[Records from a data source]
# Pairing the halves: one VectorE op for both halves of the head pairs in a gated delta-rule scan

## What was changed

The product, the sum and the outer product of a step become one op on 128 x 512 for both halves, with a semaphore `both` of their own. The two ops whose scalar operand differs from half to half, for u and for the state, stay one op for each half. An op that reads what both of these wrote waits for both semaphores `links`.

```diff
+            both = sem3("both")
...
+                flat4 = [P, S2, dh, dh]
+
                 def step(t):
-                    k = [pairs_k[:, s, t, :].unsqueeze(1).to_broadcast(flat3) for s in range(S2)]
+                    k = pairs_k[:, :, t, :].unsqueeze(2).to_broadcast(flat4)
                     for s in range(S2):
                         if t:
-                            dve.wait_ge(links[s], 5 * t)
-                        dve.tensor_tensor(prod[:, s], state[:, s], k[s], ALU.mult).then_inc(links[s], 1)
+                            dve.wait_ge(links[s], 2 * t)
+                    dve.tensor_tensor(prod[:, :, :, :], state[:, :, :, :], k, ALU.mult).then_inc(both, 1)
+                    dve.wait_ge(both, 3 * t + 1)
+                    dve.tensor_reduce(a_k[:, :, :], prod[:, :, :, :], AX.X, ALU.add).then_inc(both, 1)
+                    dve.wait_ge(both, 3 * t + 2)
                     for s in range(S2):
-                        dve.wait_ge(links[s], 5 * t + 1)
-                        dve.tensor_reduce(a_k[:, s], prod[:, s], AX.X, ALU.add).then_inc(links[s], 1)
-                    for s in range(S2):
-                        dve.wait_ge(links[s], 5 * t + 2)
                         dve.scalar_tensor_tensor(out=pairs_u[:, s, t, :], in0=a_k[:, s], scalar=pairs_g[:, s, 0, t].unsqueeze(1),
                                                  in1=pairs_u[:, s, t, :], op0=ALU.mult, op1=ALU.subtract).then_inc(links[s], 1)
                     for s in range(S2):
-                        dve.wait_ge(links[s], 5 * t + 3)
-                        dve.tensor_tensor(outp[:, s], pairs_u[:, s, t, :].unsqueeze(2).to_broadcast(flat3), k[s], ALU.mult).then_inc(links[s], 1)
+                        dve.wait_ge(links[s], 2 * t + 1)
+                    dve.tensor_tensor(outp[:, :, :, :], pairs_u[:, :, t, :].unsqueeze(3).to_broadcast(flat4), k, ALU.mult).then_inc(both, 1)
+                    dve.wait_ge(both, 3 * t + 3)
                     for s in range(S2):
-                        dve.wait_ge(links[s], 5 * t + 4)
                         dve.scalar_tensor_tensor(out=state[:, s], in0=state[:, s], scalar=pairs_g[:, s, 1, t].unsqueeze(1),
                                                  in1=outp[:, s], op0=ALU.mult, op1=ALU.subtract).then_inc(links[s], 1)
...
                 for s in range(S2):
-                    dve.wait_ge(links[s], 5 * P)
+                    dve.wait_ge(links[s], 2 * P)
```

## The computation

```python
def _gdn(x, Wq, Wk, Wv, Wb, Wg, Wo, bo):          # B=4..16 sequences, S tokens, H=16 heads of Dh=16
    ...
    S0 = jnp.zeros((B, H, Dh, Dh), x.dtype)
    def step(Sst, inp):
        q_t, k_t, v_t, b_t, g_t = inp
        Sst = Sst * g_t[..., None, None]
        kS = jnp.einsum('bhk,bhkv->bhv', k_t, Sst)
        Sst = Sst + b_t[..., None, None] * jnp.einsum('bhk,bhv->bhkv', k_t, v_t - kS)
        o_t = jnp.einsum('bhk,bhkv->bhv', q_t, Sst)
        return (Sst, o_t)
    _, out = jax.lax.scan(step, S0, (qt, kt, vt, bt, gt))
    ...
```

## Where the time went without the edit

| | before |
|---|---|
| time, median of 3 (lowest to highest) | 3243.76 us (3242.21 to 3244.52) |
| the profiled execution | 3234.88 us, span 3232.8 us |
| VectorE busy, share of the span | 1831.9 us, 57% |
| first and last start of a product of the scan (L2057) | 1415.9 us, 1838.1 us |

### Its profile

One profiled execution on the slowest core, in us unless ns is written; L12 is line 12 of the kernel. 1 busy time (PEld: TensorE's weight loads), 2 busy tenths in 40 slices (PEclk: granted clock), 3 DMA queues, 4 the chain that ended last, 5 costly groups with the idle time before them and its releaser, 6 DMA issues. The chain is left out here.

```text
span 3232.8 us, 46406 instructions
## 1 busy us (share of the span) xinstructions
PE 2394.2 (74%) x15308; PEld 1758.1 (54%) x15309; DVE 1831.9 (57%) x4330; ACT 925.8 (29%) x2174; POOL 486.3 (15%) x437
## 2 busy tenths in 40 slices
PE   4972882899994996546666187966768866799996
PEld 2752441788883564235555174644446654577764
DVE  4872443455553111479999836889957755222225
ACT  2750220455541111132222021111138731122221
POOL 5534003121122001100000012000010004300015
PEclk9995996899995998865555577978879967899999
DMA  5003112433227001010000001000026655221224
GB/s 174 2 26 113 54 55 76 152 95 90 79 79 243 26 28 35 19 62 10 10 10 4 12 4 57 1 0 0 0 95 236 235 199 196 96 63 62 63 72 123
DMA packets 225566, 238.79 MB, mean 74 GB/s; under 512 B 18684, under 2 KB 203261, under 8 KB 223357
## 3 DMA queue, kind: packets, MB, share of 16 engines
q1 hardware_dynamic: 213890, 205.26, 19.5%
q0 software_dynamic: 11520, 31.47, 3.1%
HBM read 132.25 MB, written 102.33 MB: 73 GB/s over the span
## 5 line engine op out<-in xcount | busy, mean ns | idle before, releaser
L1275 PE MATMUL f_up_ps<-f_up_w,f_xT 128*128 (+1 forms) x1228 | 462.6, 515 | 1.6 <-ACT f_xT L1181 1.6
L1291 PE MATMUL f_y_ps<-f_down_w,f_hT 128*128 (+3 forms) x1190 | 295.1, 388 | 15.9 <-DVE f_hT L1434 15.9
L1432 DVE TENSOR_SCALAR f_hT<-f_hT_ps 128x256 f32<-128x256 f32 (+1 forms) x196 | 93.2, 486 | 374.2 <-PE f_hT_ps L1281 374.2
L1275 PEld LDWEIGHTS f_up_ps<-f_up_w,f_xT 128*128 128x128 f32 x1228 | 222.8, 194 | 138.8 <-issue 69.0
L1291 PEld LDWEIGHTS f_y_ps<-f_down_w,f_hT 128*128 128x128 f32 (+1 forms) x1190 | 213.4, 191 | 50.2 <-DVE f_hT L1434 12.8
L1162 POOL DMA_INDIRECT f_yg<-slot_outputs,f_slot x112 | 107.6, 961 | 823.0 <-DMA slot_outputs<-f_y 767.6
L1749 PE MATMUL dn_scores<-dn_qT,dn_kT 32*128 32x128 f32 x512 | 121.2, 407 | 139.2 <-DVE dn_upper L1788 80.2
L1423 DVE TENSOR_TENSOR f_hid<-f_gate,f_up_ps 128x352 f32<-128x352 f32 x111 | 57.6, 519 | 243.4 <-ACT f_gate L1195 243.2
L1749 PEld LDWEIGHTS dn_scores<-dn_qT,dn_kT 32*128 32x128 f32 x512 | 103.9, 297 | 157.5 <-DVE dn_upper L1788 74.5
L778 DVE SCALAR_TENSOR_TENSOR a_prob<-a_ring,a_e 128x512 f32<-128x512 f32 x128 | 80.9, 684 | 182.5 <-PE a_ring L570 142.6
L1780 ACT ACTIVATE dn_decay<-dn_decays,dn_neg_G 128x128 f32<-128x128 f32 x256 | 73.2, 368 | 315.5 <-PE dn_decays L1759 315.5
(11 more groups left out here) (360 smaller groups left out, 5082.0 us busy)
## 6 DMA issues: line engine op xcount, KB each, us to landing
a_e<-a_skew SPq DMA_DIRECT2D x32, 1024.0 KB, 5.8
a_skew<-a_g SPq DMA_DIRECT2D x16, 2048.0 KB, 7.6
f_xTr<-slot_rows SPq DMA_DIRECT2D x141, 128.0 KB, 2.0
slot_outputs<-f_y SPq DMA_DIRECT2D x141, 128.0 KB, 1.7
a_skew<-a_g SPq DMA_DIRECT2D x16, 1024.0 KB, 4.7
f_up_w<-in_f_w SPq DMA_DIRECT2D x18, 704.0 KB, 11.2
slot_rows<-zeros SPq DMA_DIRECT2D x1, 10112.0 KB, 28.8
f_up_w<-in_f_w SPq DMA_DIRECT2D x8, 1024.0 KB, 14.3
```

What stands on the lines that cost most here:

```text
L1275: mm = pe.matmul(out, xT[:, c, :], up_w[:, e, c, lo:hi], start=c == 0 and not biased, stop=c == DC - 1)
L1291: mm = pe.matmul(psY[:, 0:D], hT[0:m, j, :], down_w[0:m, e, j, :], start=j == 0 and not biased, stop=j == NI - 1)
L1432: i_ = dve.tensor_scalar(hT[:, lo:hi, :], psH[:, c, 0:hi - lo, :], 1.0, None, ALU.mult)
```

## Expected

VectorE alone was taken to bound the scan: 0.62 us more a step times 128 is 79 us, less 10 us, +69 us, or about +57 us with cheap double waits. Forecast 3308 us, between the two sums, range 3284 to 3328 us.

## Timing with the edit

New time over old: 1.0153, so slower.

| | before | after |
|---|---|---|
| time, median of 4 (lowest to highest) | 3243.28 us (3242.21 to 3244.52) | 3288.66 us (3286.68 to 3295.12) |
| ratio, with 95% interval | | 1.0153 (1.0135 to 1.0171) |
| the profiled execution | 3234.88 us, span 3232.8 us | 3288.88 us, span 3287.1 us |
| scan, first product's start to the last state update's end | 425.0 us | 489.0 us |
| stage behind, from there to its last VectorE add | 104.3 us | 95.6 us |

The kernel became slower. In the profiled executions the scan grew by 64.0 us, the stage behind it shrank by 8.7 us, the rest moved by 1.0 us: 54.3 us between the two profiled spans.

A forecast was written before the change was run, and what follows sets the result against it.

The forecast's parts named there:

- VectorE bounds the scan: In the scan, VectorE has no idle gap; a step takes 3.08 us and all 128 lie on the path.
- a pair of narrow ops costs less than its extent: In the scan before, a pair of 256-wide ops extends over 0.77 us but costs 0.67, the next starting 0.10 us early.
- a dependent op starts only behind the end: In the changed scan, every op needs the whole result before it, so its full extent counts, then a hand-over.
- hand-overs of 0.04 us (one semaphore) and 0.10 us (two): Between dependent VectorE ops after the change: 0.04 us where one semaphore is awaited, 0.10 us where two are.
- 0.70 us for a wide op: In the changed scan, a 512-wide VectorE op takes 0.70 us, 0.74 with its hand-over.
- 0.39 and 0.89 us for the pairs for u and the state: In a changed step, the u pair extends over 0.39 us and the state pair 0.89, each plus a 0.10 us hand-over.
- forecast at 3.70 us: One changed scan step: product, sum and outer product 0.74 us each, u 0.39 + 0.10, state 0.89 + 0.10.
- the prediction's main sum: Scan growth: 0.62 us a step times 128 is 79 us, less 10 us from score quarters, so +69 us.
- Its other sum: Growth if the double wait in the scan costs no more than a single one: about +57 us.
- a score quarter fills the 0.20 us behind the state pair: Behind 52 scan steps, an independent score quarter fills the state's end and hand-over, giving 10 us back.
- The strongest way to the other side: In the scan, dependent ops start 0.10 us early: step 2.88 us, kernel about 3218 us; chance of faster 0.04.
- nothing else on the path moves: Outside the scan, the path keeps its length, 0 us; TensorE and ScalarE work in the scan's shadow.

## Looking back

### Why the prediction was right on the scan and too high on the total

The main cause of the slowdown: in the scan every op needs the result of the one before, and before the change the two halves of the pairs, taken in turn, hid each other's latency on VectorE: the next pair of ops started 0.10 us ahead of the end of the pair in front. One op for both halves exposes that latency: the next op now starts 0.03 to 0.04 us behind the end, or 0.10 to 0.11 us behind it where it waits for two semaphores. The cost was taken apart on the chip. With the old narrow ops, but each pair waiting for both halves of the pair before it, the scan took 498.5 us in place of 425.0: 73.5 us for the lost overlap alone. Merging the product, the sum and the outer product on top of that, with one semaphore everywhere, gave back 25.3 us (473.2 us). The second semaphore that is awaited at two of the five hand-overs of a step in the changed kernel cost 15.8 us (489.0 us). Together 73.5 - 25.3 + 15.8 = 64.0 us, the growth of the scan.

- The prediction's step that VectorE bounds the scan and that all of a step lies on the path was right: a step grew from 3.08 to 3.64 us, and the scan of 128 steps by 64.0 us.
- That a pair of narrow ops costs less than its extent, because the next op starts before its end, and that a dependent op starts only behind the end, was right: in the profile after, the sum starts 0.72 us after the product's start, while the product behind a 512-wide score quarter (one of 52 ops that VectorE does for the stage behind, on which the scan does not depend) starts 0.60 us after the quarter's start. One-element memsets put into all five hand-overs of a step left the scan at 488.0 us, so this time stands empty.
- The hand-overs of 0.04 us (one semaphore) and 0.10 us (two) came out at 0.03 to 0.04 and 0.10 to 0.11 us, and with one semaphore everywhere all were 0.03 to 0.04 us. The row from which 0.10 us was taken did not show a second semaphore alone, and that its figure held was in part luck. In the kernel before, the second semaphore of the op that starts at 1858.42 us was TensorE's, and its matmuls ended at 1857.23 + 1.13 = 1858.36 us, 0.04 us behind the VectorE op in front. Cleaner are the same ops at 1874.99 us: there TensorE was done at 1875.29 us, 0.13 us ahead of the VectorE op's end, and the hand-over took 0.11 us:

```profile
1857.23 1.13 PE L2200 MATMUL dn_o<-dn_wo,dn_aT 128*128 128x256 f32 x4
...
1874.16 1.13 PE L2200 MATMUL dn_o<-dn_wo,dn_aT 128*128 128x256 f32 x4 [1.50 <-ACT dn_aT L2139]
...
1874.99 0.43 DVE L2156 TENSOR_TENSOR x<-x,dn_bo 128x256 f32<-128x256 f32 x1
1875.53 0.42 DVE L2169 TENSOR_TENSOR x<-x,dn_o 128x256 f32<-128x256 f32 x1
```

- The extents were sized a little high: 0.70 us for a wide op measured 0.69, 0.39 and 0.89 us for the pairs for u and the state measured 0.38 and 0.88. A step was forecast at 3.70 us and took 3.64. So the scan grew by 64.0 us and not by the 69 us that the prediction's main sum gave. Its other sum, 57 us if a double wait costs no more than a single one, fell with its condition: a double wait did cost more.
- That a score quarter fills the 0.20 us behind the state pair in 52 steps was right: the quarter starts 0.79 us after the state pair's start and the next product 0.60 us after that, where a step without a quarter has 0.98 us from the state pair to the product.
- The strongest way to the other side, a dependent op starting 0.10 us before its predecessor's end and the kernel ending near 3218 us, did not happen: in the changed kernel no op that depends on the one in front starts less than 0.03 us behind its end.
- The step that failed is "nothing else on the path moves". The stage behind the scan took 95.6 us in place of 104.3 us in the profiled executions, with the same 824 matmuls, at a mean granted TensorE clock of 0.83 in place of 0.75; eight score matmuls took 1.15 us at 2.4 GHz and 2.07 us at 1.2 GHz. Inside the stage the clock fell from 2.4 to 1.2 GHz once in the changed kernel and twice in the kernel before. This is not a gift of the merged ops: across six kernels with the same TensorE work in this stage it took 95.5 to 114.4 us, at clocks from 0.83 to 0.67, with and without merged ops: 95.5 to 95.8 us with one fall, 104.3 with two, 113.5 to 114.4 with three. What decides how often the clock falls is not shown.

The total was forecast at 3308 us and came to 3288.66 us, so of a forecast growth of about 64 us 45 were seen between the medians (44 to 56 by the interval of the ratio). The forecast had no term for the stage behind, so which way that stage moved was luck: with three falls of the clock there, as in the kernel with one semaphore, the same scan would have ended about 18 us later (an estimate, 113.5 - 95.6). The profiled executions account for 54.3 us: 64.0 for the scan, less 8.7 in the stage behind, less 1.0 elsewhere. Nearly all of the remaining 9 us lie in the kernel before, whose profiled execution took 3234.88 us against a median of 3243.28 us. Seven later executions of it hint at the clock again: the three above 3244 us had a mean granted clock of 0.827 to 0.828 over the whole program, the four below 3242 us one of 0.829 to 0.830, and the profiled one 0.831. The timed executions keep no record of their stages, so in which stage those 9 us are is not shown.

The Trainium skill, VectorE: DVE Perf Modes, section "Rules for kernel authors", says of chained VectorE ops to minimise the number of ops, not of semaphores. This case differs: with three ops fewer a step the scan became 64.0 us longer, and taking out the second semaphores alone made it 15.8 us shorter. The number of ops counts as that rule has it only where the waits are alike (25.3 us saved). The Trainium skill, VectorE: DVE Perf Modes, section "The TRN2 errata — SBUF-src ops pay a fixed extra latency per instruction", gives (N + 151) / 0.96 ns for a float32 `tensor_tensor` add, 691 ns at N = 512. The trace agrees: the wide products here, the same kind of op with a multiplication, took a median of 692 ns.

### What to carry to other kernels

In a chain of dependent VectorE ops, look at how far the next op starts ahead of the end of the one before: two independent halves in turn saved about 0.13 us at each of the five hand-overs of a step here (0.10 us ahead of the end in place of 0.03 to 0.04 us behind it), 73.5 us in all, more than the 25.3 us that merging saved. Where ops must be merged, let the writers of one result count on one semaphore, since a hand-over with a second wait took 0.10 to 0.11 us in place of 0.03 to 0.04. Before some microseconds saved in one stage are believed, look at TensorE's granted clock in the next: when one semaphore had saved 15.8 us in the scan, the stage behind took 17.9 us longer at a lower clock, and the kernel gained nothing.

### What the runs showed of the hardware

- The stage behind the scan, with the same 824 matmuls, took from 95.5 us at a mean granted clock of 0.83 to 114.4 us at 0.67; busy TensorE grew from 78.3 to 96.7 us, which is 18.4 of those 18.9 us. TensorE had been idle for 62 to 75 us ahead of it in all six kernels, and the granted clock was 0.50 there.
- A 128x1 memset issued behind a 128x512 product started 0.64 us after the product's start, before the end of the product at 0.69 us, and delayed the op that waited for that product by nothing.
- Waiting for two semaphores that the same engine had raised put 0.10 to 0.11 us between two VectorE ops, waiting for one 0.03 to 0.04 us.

**Task item**
Report, as a bare number, how many lines above contain the string "written".

**Result for this exercise**
3